À force de s’éparpiller comme ça, certains réalisent qu’ils ont du mal à s’engager dans les relations qui comptent vraiment pour eux, à commencer par leur couple, leurs enfants, leurs parents. Ils prennent aussi conscience qu’ils ont plein d’amis avec qui aller prendre un verre, mais personne pour les aider à déménager. 

Avant la pandémie, Jacinthe avait déjà amorcé un ralentissement social. «J’avais une vie sociale moyennement active, genre un souper amical occasionnel, peut-être une fois par mois, m’a-t-elle décrit. Plus jeune j’étais beaucoup plus active socialement, mais ça s’est calmé graduellement.» 

Avec le confinement, elle s’est rendu compte qu’elle ne s’ennuyait même pas de ces soupers occasionnels. Elle était comblée par sa bulle, bien contente de passer son temps libre avec son fiancé, ses deux ados et elle-même.

Non, Jacinthe n’est pas une ermite qui tardait à sortir du placard. Elle aime les gens, mais pas en groupe. Quand elle va dans un souper d’amis, elle sent monter son anxiété sociale. Elle craint le jugement des autres. En revenant à la maison, elle finit toujours par ruminer ses déclarations : ah! j’aurais pas du dire ça, j’ai eu l’air conne. 

«Avec comme résultat que je consommais pratiquement toujours trop d’alcool en situation sociale pour étouffer mon malaise, et que je traînais des doutes et des angoisses les heures et les jours suivants ces événements», m’a expliqué Jacinthe. 

Jacinthe, vous l’aurez compris, est une introvertie, comme 30 à 50 % de la population. Elle a une préférence pour les environnements faiblement stimulants. Elle puise son énergie non pas dans le contact avec les autres, mais dans le calme et l’introspection. 
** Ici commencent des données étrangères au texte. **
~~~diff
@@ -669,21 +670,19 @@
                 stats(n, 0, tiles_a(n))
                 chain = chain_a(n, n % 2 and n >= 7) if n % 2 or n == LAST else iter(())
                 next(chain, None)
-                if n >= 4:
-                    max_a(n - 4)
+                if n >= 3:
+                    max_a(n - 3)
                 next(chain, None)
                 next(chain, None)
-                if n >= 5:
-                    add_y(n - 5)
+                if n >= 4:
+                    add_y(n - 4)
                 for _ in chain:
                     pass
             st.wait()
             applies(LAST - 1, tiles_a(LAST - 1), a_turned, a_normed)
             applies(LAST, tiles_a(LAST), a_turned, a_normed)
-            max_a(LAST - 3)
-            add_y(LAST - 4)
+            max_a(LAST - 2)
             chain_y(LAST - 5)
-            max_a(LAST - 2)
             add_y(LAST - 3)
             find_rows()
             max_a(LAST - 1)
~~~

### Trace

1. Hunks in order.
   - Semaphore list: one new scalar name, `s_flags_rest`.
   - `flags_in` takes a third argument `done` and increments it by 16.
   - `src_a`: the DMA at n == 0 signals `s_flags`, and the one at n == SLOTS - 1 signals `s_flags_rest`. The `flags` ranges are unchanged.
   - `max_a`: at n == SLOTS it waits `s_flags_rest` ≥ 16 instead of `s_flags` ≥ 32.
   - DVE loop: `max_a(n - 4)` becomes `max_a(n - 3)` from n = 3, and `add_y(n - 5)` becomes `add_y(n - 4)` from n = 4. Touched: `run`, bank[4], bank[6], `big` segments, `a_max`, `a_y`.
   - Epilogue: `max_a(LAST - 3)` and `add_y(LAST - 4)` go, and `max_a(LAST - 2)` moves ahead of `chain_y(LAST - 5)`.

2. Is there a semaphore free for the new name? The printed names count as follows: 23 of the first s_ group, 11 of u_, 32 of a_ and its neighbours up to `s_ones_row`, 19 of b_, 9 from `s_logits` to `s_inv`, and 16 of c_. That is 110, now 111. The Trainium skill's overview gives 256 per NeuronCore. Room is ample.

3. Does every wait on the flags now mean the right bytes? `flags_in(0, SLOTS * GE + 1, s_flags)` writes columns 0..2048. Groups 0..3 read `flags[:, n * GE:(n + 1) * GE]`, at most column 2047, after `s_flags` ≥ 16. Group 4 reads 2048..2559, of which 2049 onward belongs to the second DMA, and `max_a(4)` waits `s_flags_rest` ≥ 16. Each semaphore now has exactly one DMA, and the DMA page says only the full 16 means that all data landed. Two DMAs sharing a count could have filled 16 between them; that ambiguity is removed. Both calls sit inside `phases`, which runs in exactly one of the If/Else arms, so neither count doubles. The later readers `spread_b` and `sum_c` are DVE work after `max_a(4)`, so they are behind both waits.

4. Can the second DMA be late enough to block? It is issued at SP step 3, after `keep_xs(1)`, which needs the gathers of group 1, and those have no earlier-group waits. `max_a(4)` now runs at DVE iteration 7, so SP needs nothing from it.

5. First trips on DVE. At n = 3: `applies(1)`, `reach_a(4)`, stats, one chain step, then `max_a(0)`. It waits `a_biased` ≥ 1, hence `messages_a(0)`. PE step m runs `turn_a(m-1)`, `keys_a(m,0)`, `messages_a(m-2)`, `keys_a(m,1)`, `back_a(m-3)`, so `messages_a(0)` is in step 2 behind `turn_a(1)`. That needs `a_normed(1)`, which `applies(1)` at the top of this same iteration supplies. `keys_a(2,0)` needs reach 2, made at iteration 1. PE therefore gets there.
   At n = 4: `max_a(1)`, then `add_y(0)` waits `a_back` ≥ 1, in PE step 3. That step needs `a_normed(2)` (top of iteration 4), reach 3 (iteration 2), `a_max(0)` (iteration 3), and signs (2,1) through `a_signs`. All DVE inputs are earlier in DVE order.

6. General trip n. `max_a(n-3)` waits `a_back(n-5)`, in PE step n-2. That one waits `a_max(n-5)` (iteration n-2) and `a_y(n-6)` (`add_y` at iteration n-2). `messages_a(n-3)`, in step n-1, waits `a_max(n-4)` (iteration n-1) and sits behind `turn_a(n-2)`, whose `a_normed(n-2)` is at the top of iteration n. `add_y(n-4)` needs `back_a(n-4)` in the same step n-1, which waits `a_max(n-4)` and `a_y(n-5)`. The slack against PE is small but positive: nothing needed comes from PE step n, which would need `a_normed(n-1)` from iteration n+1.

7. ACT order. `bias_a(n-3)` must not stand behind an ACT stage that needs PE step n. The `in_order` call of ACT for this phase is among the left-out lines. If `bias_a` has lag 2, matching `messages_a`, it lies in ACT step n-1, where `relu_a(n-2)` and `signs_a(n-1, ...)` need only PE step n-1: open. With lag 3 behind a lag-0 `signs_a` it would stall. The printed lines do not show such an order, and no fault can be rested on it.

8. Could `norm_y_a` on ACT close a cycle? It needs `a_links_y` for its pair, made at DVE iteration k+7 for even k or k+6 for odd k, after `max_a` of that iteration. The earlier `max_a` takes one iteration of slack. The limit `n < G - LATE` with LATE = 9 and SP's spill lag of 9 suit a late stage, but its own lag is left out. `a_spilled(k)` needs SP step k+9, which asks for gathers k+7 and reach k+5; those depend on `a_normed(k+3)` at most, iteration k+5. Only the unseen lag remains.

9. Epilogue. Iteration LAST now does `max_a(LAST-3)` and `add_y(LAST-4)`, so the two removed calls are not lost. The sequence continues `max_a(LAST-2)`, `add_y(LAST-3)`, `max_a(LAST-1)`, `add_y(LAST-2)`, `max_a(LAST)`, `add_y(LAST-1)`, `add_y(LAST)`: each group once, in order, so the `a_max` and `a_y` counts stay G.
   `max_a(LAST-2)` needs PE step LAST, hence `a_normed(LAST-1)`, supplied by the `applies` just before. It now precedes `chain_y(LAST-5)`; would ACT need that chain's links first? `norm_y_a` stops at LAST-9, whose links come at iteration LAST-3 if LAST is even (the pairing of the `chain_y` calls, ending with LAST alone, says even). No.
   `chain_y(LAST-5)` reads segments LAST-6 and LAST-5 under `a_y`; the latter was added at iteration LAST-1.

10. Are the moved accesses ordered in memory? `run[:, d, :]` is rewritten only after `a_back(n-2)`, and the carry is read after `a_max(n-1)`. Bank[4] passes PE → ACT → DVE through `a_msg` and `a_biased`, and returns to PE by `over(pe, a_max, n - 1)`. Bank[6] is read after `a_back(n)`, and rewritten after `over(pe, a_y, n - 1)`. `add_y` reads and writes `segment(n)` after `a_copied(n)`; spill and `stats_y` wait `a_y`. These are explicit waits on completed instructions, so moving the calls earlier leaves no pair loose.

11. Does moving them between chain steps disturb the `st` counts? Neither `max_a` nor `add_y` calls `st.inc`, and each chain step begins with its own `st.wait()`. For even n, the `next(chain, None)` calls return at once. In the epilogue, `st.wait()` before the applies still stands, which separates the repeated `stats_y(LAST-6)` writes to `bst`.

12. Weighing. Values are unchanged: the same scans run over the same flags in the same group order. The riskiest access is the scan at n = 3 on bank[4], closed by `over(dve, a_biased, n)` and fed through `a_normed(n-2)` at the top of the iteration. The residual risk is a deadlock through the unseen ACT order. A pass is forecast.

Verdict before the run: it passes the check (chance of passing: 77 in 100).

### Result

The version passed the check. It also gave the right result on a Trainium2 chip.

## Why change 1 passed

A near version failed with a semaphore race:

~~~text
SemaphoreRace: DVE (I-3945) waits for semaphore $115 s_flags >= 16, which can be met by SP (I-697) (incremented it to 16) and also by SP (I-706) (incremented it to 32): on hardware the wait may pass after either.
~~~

Mais être introverti n’est pas synonyme d’anxiété sociale. Il y a un grand nombre d’extravertis qui sont aussi anxieux socialement. Cela dit, il est courant que les introvertis soient aux prises avec un certain niveau d’anxiété sociale, comme Jacinthe. 

Dans la pièce Huis clos, de Jean-Paul Sartre, l’un des trois personnages dit à la fin : «Tous ces regards qui me mangent. […] Pas besoin de gril, l’enfer c’est les autres». En confinement, l’enfer ne brûle pas, il crépite. Et c’est peut-être pour ça qu’il semble si apaisant pour les gens qui préfèrent se soustraire au regard des autres. 

Alors oui, Jacinthe profite du JOMO ces temps-ci. Mais un jour ou l’autre, la vie normale va reprendre. Et quand l’enfer va brûler de nouveau, que fera-t-elle? 

Je lui en reparlerai à ce moment. Mais je me demande si elle ne devrait pas en profiter pour apprendre à atténuer son anxiété sociale. On a tous besoin d’amis en dehors de notre bulle. Et les amis sont contents qu’on soit là à leur fête, même si on leur dit qu’on va se reprendre en tête-à-tête. 

En même temps, si Jacinthe ressort du confinement avec plus de JOMO et moins de FOMO, tant mieux. Comme elle, plusieurs choisiront peut-être leurs rassemblements avec plus de parcimonie après la pandémie. Ou ils seront peut-être moins girouettes. Et ça, qui s’en plaindra?